La mixité des statuts à l’intérieur des Maisons
17La plupart des Maisons sont composées d’UMR et d’équipes universitaires. Les UMR sont des regroupements de recherche qui accueillent aussi bien des chercheurs CNRS que des enseignants-chercheurs, et dont le pilotage scientifique est assuré conjointement par le CNRS et l’établissement d’enseignement supérieur cocontractant. Tandis que les équipes universitaires sont évaluées par la MSTP, l’évaluation des UMR est assurée par le Comité national de la recherche scientifique (CoNRS) pour le compte de tous les partenaires institutionnels cocontractants. Exceptionnellement, la MSTP intervient si l’évaluation par le CoNRS n’est pas en phase avec le contrat quadriennal.
18Il est courant que les structures fédératives se dotent d’instances d’orientation et d’évaluation (conseil scientifique), mais lorsqu’il y a superposition de structures de ce type, il n’y a pas toujours articulation et coordination entre les partenaires cocontractants.
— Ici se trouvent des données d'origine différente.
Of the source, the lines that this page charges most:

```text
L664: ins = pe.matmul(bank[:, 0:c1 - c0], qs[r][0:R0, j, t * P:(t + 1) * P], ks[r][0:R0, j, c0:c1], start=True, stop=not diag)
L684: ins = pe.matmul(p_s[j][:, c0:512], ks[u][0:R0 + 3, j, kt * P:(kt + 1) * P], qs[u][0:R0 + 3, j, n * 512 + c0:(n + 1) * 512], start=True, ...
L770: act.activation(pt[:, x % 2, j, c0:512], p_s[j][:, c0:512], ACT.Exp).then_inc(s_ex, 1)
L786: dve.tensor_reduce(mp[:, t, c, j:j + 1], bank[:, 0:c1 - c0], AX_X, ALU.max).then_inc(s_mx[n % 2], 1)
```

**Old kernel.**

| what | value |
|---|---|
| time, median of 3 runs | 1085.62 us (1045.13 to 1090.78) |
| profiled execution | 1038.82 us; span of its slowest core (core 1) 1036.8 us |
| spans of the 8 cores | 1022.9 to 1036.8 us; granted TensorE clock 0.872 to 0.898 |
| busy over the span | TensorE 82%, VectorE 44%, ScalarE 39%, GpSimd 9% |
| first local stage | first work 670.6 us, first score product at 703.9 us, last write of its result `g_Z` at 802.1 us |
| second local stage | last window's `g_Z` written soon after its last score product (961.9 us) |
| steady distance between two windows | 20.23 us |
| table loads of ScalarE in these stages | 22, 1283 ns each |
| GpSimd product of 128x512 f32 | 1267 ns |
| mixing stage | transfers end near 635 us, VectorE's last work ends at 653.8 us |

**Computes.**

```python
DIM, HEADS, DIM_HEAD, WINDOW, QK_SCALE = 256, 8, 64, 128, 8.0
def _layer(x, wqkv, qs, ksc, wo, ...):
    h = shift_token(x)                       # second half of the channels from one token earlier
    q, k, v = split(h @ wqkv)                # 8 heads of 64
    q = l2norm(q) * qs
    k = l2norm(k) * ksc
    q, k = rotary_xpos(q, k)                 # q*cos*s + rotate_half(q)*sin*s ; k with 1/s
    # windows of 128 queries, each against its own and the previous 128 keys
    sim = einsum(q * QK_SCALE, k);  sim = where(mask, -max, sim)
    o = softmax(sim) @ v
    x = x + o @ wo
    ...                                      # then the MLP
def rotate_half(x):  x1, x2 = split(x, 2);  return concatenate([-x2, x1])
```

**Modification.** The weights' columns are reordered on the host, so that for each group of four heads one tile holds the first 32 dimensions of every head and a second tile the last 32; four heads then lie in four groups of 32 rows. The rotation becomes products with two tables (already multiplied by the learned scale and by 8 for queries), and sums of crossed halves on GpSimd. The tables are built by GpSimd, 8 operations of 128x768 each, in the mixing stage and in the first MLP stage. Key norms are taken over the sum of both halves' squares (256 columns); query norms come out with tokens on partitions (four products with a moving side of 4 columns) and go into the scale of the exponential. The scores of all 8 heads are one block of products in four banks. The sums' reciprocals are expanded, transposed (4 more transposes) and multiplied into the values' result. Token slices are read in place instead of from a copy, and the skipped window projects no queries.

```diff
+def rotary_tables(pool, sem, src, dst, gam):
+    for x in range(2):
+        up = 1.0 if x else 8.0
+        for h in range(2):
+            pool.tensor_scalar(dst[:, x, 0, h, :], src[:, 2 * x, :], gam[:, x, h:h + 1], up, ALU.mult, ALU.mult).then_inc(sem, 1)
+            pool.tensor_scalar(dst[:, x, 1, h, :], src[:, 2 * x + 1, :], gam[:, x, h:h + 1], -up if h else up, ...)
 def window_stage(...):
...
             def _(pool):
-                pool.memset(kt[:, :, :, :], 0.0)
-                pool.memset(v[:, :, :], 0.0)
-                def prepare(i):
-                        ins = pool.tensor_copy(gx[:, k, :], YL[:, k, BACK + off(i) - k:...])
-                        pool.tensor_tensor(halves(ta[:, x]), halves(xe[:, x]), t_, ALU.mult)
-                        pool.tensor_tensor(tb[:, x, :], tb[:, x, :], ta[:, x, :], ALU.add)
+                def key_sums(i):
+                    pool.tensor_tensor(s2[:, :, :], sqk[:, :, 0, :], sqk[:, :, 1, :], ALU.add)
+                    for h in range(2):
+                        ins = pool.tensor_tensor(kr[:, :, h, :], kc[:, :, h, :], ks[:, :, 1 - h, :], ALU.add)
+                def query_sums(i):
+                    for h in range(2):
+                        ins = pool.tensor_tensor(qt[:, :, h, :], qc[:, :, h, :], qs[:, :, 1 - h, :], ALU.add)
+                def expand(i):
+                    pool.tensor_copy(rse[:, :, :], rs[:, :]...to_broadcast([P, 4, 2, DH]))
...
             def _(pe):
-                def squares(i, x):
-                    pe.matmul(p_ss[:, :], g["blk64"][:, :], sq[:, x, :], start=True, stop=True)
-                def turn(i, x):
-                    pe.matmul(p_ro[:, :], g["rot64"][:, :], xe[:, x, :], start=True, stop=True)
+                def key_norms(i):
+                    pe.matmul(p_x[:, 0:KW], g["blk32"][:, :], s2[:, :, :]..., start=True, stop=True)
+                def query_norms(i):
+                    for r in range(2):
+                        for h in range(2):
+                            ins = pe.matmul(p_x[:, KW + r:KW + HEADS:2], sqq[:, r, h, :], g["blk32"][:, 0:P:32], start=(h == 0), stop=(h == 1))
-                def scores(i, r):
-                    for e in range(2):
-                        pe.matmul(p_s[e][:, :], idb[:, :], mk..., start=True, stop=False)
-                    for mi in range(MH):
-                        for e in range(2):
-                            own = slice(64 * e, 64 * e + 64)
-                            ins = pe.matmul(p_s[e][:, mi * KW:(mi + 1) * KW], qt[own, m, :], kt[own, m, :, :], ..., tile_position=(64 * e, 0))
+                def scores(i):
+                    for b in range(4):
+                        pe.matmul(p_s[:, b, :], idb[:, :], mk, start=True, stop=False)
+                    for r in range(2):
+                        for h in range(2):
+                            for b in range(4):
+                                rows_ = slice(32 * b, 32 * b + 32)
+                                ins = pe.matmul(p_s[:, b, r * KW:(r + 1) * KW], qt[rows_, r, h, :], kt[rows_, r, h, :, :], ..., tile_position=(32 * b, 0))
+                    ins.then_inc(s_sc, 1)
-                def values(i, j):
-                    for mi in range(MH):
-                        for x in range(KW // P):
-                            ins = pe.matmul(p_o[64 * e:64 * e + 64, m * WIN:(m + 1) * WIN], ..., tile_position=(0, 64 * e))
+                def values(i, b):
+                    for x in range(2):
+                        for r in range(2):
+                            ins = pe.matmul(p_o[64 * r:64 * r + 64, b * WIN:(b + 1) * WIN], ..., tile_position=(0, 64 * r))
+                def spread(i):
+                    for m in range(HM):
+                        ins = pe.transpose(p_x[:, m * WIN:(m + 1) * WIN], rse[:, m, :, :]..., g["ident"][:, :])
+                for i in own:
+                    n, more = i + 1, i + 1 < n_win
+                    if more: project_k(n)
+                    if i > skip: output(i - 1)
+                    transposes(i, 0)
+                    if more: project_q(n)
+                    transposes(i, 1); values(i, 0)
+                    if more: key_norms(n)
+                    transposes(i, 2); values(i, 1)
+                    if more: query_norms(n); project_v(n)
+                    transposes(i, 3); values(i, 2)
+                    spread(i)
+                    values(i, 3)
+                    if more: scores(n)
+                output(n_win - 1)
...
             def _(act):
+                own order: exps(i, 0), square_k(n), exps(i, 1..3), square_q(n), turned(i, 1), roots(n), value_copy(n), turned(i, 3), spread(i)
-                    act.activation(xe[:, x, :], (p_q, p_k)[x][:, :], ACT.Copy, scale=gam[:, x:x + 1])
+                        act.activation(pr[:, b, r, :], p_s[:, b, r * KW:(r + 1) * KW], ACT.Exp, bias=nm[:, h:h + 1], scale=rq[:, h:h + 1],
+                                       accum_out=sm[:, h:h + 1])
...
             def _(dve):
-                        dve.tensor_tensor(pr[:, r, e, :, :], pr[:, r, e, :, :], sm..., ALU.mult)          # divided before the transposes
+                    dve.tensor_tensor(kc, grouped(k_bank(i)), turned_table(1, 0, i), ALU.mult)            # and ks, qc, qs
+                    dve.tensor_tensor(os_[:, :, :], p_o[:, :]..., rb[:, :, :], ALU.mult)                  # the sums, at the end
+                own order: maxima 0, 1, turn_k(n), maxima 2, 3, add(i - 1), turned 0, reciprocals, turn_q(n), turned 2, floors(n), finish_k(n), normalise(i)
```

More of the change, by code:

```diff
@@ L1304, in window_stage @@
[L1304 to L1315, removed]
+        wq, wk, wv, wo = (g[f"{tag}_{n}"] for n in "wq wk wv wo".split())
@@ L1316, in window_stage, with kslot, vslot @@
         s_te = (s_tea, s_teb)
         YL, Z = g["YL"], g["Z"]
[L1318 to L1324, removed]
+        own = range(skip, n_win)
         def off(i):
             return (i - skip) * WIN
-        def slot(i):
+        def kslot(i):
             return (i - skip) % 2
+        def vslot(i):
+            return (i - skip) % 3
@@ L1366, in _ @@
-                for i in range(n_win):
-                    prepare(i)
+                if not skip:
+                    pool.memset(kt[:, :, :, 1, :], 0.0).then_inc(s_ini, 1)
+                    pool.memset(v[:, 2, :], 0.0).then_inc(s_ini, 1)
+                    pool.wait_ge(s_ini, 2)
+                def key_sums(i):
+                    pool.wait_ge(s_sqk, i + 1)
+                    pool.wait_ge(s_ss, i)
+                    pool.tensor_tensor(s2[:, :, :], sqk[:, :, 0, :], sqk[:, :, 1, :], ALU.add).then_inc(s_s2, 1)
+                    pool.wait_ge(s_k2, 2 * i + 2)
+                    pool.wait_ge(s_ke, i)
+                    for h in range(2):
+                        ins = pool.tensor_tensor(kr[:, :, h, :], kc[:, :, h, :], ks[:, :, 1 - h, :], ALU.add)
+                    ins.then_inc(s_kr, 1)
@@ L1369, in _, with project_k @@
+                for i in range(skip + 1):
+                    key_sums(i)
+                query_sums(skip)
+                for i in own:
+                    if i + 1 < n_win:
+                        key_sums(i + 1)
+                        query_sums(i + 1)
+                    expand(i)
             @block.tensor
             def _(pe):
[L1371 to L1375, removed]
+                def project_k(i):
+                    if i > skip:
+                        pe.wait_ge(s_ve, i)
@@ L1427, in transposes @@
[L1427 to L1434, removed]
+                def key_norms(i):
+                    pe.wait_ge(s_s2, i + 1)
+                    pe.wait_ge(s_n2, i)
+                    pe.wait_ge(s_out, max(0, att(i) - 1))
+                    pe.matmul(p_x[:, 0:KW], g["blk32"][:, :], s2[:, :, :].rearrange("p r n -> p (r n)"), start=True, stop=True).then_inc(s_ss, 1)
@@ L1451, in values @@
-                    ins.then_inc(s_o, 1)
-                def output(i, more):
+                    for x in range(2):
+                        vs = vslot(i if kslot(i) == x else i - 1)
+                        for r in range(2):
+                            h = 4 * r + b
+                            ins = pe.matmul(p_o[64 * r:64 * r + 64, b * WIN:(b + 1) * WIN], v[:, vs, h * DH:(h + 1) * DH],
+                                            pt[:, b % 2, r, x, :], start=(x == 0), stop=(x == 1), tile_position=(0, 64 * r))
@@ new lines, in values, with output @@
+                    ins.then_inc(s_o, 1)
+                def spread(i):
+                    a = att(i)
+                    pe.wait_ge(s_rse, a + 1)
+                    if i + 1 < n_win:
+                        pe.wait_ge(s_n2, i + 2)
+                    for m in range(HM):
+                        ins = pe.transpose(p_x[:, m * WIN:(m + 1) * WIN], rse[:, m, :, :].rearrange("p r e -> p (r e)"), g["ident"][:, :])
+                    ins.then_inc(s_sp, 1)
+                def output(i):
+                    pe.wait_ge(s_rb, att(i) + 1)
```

Dans le cas des MSH par exemple, certaines Maisons sont inscrites comme composante de l’université qui les accueille physiquement, au même titre qu’un département, un laboratoire et un centre de recherche. Le fait d’être à la fois UMS pour le CNRS et composante pour l’université peut ainsi donner lieu à une coexistence de statuts et à une diversité de règles de fonctionnement.
À chaque source de financement, son évaluation
19Théoriquement, il peut y avoir évaluation dès qu’il y a attributions de crédits, qu’il s’agisse de crédits contractualisés ou de crédits attribués pour des recherches ciblées sur programmes. Au cours d’une période de quatre ans, les structures de recherche d’une Maison et ses diverses composantes sont ainsi évaluées par la MSTP (équipes universitaires, écoles doctorales) et par le CoNRS (équipes associées et UMR) dans le cadre de la négociation du contrat quadriennal. Elles peuvent aussi être évaluées dans le cadre d’un financement européen, par un comité international. S’y ajoutent les évaluations demandées par les collectivités territoriales, lorsqu’elles soutiennent des programmes scientifiques conduits par les Maisons (dans ou hors contrats de plan État-Régions), et les évaluations liées aux appels d’offres de l’ANR, lorsque la Maison ou ses chercheurs répondent à ces appels d’offres. Les visites de l’Inspection générale de l’administration de l’Éducation nationale et de la Recherche96 et de la Cour des comptes sont également vues par les intéressés comme autant d’évaluations.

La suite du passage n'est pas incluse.